Abraham Munting was de zoon van Henricus Munting (1583–1658). Na het afronden van de Latijnse school in zijn geboortestad studeerde hij vanaf januari 1645 aan de Groninger Academie. Hij studeerde in 1649 af met de verdediging van het werk De turffis, sive de cespitibus bituminosis van zijn hoogleraar Schoock.[noot 1]
Omdat zijn vader erop aandrong dat hij de beroemde hortus van hem zou overnemen, zette hij zijn studie voort. Hij bracht kennismakingsbezoeken aan de universiteiten van Franeker, Utrecht en Leiden, en ging vervolgens naar Parijs. In Angers verwierf hij de titel 'doctor medicinae'. In 1651 kwam hij terug in Groningen, waar hij in 1654 tot adjunct van zijn vader werd benoemd. Na de dood van zijn vader nam hij de botanische tuin over. Van 1658 tot 1660 was hij als buitengewoon hoogleraar plantkunde verbonden aan de Groningse academie. In 1660 werd hij benoemd tot gewoon hoogleraar plantkunde, wat hij bleef tot aan zijn dood.
In 1658 trouwde hij met Elizabeth Gabbema uit Leeuwarden. Het echtpaar kreeg twee zoons en een dochter. Alleen zijn zoon Albert (1663–1694) overleefde hem.

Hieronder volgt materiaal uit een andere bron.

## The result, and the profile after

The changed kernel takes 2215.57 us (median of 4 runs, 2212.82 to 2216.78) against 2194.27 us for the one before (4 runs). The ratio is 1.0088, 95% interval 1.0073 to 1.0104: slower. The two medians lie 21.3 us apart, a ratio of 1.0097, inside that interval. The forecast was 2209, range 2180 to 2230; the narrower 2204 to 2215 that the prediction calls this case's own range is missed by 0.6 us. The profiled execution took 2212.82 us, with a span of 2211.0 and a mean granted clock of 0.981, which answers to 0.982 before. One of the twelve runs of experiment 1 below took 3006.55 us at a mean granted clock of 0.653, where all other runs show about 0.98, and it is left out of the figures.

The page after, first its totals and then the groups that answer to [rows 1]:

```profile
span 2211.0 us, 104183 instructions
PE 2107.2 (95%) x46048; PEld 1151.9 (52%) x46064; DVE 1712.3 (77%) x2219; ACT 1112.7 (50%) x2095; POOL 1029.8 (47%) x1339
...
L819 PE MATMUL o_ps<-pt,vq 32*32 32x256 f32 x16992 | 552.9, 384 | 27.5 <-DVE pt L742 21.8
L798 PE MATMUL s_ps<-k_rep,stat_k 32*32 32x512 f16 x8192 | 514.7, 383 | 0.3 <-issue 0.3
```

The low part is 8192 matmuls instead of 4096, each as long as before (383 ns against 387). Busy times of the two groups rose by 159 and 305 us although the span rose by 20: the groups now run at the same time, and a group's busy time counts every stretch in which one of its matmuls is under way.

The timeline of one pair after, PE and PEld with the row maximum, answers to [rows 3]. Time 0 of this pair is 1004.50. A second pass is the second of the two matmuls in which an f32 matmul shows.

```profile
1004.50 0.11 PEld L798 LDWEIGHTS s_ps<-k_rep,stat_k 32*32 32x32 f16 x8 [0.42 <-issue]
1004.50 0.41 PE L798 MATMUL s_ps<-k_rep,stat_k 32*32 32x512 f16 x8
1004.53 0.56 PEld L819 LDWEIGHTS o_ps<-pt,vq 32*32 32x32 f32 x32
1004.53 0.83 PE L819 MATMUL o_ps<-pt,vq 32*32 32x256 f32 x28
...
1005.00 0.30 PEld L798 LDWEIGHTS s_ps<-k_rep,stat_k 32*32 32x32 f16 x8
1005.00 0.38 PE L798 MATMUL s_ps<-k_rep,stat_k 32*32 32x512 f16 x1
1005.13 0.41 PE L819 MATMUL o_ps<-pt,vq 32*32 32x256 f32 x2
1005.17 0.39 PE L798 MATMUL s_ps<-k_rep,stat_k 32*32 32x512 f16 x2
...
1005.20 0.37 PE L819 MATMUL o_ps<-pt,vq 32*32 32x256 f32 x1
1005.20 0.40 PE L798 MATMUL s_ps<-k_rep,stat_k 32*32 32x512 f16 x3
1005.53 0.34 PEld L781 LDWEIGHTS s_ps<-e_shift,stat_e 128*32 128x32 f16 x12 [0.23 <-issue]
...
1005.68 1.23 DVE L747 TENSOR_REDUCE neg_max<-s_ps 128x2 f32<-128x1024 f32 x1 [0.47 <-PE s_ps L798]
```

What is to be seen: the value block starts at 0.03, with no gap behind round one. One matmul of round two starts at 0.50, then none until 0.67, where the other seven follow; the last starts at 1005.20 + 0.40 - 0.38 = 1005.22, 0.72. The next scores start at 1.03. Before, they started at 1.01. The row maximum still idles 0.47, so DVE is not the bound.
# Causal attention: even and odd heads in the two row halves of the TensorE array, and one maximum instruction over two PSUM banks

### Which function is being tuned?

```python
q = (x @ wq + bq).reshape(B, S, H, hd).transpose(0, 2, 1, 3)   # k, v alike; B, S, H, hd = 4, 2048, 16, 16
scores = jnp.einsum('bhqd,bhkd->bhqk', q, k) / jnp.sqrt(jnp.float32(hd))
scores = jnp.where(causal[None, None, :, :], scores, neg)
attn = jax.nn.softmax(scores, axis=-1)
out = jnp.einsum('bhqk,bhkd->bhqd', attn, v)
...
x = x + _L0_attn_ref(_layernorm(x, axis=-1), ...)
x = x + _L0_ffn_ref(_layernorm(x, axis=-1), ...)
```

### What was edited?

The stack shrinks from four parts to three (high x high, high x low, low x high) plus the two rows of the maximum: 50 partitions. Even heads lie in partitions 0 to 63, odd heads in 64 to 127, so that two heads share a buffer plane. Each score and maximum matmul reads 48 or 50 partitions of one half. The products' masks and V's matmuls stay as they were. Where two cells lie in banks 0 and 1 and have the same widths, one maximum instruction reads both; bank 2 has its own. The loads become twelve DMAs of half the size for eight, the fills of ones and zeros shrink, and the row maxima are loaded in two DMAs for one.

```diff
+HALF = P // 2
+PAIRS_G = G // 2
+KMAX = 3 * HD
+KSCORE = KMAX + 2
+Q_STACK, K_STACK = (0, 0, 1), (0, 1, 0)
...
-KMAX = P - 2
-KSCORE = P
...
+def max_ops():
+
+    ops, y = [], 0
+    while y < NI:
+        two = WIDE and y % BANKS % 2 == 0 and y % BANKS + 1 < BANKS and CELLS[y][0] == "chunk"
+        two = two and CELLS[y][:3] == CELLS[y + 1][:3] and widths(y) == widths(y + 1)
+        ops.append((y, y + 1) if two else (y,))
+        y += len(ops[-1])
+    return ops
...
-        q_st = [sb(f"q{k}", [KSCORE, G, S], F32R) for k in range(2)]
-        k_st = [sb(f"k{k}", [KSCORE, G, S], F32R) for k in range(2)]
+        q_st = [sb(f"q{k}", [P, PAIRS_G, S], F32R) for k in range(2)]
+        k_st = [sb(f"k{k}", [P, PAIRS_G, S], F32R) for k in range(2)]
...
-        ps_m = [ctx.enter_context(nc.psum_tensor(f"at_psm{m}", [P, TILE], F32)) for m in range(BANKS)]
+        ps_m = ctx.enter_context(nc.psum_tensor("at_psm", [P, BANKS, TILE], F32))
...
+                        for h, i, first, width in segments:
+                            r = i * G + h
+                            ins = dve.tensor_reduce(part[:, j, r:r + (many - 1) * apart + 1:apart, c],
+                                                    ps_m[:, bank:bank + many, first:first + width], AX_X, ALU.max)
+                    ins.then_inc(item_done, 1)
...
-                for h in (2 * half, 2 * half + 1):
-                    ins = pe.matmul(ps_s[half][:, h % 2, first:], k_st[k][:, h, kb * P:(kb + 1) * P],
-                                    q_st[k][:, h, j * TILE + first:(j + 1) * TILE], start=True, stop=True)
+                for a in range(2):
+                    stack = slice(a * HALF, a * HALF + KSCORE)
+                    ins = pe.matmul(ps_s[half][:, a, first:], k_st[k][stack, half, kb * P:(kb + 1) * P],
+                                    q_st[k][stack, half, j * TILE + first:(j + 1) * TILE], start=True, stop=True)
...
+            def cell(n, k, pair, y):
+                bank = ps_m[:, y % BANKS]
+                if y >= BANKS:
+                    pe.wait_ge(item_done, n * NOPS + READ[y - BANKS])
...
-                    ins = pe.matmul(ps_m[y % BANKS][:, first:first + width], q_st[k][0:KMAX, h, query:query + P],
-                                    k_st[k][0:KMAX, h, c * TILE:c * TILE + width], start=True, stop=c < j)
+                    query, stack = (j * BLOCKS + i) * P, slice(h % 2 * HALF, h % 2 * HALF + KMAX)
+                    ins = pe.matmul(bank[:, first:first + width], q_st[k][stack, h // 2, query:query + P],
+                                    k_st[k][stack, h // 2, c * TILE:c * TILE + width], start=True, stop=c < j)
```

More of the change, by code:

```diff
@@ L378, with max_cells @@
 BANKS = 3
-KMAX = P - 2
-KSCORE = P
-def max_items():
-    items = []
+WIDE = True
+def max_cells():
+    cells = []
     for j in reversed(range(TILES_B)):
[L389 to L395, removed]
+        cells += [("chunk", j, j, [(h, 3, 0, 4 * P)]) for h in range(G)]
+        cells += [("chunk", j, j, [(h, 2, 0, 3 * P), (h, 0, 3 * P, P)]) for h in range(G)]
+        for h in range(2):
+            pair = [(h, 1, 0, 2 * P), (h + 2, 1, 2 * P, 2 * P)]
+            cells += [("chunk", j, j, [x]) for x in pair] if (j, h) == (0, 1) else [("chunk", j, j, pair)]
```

Na zijn dood in 1683 nam zijn zoon Albert Munting de botanische tuin over.
Publicaties
In 1672 verscheen zijn werk Waare Oeffening der Planten,[1] waarvan in 1682 de tweede oplage verscheen. In 1680 kwam Aloidarium, sive Aloes mucrunato folio Americanae majoris uit. In 1681 volgde De vera antiquorum herba Britannica.[2] In 1696 verscheen bij Pieter vander Aa in Leiden en Francois Halma in Utrecht postuum een sterk uitgebreide versie van Waare Oeffening onder de titel Naauwkeurige beschryving der aardgewassen.[3] In 1702 werd dit werk uitgebracht als Phytographia curiosa, in het Latijn vertaald door Franz Kiggelaer.[4]
Eponymie
Het plantengeslacht Muntingia (1753) is door Linnaeus vernoemd naar Munting.
↑Vanderjagt, A.J. (2014). Des werrelds tuin. Henricus (1583–1658) en Abraham Munting (1626–1683). Overwinnaars van de natuur in Groningen, in: Oefenplaats der Muzen, werkplaats der wetenschap. De stichting van de Groninger Academie in 1614, red. Zweder von Martels, Hilversum: Verloren (ISBN 978 908704 450 3), pp. 191–212.
Noten
↑Het was in die tijd, en ook nog in de ruim honderd jaar daarna, gebruikelijk om af te studeren door middel van het voeren van een verdediging. De vaardigheid die men moest aantonen was niet dat men zelf onderzoek kon doen, maar dat men eloquent aan een discussie met vakgenoten kon deelnemen, in die tijd gehouden in het Latijn.